It’s like booking a beach holiday in Scotland.

Stick to the med and the Caribbean.

My missus used to sell cruises to the South Atlantic.

Gen, rich people used to pay her a shit ton of money so they could spend a relaxing fortnight in a washing machine, stopping occasionally to see bits of the Falkland Islands and South Georgia.

I got paid to do that shit and it wasn’t enough.
 

Ravers

LE
Kit Reviewer
Book Reviewer
Why aren't they in their cabins on their bunks? Why sit around in a place that's full of flying debris?
Easier to account for everyone, make sure they aren’t dead, move them all in a hurry if needs be etc.

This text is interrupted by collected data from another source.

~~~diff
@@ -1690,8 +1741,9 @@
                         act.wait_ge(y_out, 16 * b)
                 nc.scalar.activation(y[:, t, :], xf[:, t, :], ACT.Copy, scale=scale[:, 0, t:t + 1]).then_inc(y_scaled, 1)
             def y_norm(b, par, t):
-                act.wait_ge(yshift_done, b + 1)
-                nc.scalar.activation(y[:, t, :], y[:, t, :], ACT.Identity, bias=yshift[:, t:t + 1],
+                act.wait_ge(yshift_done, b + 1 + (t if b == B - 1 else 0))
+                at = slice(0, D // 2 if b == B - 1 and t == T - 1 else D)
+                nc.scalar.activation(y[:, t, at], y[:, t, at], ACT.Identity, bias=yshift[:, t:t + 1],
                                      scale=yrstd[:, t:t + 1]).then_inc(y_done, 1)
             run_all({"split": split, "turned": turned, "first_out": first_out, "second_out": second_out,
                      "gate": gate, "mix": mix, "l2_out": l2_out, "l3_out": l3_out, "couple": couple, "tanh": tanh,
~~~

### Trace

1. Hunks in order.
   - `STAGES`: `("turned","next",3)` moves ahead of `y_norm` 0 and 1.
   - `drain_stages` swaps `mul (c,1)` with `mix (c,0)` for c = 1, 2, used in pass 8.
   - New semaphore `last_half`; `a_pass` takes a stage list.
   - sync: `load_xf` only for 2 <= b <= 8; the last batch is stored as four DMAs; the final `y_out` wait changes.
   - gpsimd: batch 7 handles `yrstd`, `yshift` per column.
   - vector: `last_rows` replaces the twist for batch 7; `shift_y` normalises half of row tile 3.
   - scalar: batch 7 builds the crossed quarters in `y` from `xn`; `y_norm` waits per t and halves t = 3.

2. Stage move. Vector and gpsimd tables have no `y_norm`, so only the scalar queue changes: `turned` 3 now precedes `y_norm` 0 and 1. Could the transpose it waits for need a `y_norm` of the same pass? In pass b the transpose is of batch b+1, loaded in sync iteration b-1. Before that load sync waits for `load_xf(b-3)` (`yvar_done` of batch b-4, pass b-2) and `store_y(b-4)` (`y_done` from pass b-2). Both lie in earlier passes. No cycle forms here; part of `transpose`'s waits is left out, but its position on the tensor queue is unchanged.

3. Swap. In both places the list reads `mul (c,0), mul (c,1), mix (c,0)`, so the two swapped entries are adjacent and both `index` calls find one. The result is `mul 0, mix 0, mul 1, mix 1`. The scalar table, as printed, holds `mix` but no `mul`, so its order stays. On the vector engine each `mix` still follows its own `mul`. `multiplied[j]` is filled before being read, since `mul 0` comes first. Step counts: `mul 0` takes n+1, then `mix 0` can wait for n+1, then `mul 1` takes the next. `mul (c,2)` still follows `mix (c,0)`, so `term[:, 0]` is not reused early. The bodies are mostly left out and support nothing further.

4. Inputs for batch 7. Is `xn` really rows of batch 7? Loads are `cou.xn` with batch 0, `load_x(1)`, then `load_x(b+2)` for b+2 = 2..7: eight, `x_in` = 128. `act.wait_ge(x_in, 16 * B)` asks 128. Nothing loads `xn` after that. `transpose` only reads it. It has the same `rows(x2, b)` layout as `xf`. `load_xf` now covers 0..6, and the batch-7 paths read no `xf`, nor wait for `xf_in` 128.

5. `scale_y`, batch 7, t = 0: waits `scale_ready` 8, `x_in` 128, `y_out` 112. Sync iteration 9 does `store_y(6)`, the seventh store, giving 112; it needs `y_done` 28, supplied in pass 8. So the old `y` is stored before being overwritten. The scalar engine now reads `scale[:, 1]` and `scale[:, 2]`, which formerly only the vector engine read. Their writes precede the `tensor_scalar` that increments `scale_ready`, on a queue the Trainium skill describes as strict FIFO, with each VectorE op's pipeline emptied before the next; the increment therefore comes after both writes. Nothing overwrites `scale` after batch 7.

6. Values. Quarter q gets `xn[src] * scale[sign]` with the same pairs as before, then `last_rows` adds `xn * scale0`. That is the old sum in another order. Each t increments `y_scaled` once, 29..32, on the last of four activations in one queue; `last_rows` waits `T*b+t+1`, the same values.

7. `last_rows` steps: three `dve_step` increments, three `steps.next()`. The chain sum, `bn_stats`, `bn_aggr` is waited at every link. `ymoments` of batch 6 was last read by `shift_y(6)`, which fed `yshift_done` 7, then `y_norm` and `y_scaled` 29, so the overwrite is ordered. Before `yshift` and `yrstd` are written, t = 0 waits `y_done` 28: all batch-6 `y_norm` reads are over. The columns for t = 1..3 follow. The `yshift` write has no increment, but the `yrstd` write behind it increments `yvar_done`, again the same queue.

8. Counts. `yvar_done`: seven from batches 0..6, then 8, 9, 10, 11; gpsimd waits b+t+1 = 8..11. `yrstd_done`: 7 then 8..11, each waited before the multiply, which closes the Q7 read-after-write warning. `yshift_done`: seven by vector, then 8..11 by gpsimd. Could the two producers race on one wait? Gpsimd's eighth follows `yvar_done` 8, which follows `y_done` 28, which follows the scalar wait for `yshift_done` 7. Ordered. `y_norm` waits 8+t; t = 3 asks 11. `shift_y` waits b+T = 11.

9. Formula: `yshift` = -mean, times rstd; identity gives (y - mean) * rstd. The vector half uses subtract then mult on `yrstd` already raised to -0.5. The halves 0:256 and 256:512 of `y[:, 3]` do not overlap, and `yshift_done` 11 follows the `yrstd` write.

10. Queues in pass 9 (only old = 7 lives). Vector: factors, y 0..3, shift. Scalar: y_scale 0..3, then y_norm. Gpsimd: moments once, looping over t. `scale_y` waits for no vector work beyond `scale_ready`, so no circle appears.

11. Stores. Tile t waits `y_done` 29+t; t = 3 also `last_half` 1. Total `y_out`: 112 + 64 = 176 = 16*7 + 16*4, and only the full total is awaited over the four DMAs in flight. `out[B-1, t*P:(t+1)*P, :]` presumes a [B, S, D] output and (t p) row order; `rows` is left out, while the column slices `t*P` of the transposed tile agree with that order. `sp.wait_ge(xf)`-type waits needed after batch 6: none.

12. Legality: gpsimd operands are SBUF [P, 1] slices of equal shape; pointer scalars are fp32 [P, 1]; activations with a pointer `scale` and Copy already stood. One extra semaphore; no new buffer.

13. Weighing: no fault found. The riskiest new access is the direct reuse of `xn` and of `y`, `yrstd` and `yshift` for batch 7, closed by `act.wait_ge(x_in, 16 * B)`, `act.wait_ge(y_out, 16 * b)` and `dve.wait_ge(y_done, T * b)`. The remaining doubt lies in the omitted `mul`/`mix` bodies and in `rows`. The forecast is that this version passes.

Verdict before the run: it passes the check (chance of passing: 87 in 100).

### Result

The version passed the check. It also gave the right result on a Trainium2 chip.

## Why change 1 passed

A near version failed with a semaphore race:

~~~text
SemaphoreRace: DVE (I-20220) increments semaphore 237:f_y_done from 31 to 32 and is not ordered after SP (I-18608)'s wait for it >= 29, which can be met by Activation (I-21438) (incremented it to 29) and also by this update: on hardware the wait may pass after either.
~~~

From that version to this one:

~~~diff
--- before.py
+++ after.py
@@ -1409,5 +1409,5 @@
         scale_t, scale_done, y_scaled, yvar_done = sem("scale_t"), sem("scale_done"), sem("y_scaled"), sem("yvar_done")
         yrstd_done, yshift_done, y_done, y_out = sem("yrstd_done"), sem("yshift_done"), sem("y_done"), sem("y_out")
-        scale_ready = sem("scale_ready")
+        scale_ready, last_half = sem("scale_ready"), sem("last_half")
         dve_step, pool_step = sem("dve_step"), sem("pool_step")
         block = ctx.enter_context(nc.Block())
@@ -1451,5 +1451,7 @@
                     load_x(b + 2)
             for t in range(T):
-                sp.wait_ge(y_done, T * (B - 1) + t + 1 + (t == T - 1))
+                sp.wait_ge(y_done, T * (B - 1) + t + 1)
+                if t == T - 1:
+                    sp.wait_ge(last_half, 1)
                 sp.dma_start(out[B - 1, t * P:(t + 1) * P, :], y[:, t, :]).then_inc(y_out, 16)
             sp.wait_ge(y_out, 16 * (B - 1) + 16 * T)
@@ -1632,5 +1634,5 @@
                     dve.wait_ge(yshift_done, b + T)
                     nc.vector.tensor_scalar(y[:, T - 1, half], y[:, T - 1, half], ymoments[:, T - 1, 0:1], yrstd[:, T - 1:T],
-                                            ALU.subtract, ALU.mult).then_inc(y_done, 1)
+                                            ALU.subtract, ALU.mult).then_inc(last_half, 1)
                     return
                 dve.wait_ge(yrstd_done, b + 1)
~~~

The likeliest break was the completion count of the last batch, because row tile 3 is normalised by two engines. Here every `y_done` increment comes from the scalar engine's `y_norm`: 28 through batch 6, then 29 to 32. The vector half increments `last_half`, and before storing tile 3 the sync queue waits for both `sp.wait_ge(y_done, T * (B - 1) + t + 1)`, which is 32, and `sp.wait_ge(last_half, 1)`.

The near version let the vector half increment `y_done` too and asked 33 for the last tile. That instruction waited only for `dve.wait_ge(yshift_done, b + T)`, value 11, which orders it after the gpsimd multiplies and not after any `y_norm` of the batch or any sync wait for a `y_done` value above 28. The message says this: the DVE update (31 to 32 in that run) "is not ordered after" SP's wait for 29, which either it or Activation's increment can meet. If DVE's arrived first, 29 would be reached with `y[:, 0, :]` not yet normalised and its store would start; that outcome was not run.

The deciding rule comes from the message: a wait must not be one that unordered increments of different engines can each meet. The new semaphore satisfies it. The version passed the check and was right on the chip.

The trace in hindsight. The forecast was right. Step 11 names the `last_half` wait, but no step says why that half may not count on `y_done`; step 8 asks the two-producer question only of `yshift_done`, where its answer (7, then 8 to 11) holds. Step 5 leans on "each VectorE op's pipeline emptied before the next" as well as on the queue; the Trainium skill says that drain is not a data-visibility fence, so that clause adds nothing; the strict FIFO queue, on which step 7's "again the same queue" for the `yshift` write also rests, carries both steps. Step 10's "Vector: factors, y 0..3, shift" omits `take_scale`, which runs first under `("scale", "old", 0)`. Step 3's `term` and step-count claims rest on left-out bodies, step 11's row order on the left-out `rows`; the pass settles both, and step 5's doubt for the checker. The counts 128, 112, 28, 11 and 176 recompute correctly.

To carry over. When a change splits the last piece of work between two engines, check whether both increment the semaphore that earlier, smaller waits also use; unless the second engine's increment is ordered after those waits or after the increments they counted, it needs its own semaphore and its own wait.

Duty of care and all that.
 
Why aren't they in their cabins on their bunks? Why sit around in a place that's full of flying debris?
If the onboard cinema had been showing Poseidon Adventure there may have been a few trying to make their way to the engine room in readiness for the thing turning turtle....
 

Ravers

LE
Kit Reviewer
Book Reviewer
Much greater chance of injury though.
Not really. If you leave the passengers to their own devices, they’ll inevitably wander round the ship, move shit around and be a danger to themselves.

Seasickness also makes people seek fresh air, which means you’ll get some **** trying to access the upper deck.

All their cabins will have their stuff strewn around, suitcases all over the shop etc.

Stick them all in one place where you can keep track of them and restrict movement. Easier to secure one massive room for sea than a thousand cabins.

Edit: also if and when the time comes to evacuate, everyone is already in one place ready to go and wearing life jackets. If they have to ditch in a hurry it’s fuckloads easier than a few thousand people panicking, running around a ship they don’t know their way round, trying to bring luggage and generally just doing what fuckwits do in situations like that.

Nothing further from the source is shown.